The United Nations Security Council met on Tuesday to debate whether to adopt a draft resolution on Syria which calls for President Bashar Assad to step down.

The resolution is based on the Arab League’s plan for Syria which instructs Assad to delegate powers to his vice president following the formation of a national unity government.

The League’s plan calls for the unity government to prepare to elect a council, within three months, that will write a constitution. It should also prepare for parliamentary and presidential elections.

Arab League Secretary-General Nabil Elaraby said last week that he intends to bring the League’s peace plan for discussion at the Security Council.

The BBC reported that during the meeting, Qatar’s prime minister urged council members to take action against what he called Assad's “killing machine.”

Sheikh Hamad bin Jassim al-Thani said all previous initiatives had failed “because the Syrian government failed to make any sincere effort to co-operate with us and the only solution available to it was to kill its own people.”

He added, “Bloodshed continued and the killing machine is still at work,” but stressed that it was for the Syrian people to decide whether they wanted a change in leadership.

Also present at the discussion was U.S. Secretary of State Hillary Clinton, who said the situation in Syria risked spinning out of control but that Assad's “reign of terror”, as she put it, would end.

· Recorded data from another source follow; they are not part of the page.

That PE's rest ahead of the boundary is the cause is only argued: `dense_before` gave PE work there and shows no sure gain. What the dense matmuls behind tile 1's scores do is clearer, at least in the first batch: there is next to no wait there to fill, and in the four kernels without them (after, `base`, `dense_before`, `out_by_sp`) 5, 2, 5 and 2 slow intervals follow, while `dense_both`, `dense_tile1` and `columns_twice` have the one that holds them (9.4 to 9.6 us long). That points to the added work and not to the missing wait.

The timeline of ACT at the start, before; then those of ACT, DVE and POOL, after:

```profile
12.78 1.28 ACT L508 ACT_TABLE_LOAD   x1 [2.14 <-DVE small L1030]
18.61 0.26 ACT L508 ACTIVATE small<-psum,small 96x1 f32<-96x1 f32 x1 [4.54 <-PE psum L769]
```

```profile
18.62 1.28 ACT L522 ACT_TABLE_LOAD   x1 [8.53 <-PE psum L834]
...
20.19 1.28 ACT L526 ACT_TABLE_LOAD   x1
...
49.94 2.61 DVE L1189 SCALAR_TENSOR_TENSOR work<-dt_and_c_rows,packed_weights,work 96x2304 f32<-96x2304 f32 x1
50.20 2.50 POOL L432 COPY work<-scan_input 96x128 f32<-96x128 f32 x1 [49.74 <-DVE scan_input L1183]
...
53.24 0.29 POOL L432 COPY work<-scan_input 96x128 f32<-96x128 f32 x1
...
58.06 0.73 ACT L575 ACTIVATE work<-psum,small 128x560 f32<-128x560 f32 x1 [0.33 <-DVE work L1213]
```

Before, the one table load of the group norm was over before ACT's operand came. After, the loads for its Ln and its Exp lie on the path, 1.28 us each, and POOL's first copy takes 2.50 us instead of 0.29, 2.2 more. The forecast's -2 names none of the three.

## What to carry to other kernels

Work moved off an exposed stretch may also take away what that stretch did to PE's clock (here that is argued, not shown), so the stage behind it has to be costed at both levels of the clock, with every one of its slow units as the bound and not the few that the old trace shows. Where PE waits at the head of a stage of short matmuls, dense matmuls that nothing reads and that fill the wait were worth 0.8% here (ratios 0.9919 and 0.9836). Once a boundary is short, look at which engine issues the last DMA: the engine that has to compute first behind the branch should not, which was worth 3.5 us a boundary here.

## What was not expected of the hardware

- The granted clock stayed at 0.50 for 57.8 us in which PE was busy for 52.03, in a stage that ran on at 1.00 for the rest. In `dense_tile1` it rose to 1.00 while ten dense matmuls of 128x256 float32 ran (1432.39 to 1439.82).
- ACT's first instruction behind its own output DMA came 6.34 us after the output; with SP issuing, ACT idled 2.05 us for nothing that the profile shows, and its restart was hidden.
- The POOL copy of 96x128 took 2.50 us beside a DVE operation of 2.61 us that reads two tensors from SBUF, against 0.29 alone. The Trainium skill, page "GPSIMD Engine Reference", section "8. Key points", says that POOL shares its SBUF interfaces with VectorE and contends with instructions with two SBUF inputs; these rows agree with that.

“The question for us is how many more innocent civilians will die before this country is able to move forward,” Clinton was quoted by the BBC as having said.

She dismissed concerns that Syria could follow the same pattern as Libya and result in military intervention adding that the Arab League plan represents “the best effects and efforts of Syria's neighbors to chart a way forward and deserves a chance to work.”

“The alternative - spurning the Arab League, abandoning the Syrian people, emboldening the dictator - would compound this tragedy and would mark a failure of our shared responsibility and shake the credibility of the United Nations Security Council,” Clinton added.

The draft resolution being discussed strongly condemns human rights abuses by the Syrian government and calls on all sides to cease the use of violence. The BBC added that it calls on member states to take necessary steps to prevent flow of arms into Syria, without imposing an embargo.

Finally, the resolution calls on Assad to hand power to a deputy and make way for free elections.

The biggest obstacle to the resolution is Russia, the report said, which says the plan amounts to regime change and could lead to civil war. It is expected to veto the resolution, as it did with a previous resolution on Syria.

Russia’s UN envoy Vitaly Churkin, however, expressed optimism when he said the draft resolution contained elements of an earlier Russian text rejected by Western powers and the Arab League as too weak.

“This gives rise for hope,” Churkin was quoted as having said. “We hope that the council will come to consensus on the Syrian issue, as is not only possible but also necessary.”

Meanwhile on Tuesday, Syrian forces continued to kill opponents and soldier-turned-rebels, who have breached the suburbs of Damascus, previously totally loyal to Assad.

Government-controlled media said the army "chased the elements of armed terrorist groups that committed the worst crimes of murder and kidnapping against the citizens and had planted mines on public roads and terrorized people, including children and women” in the capital’s suburbs.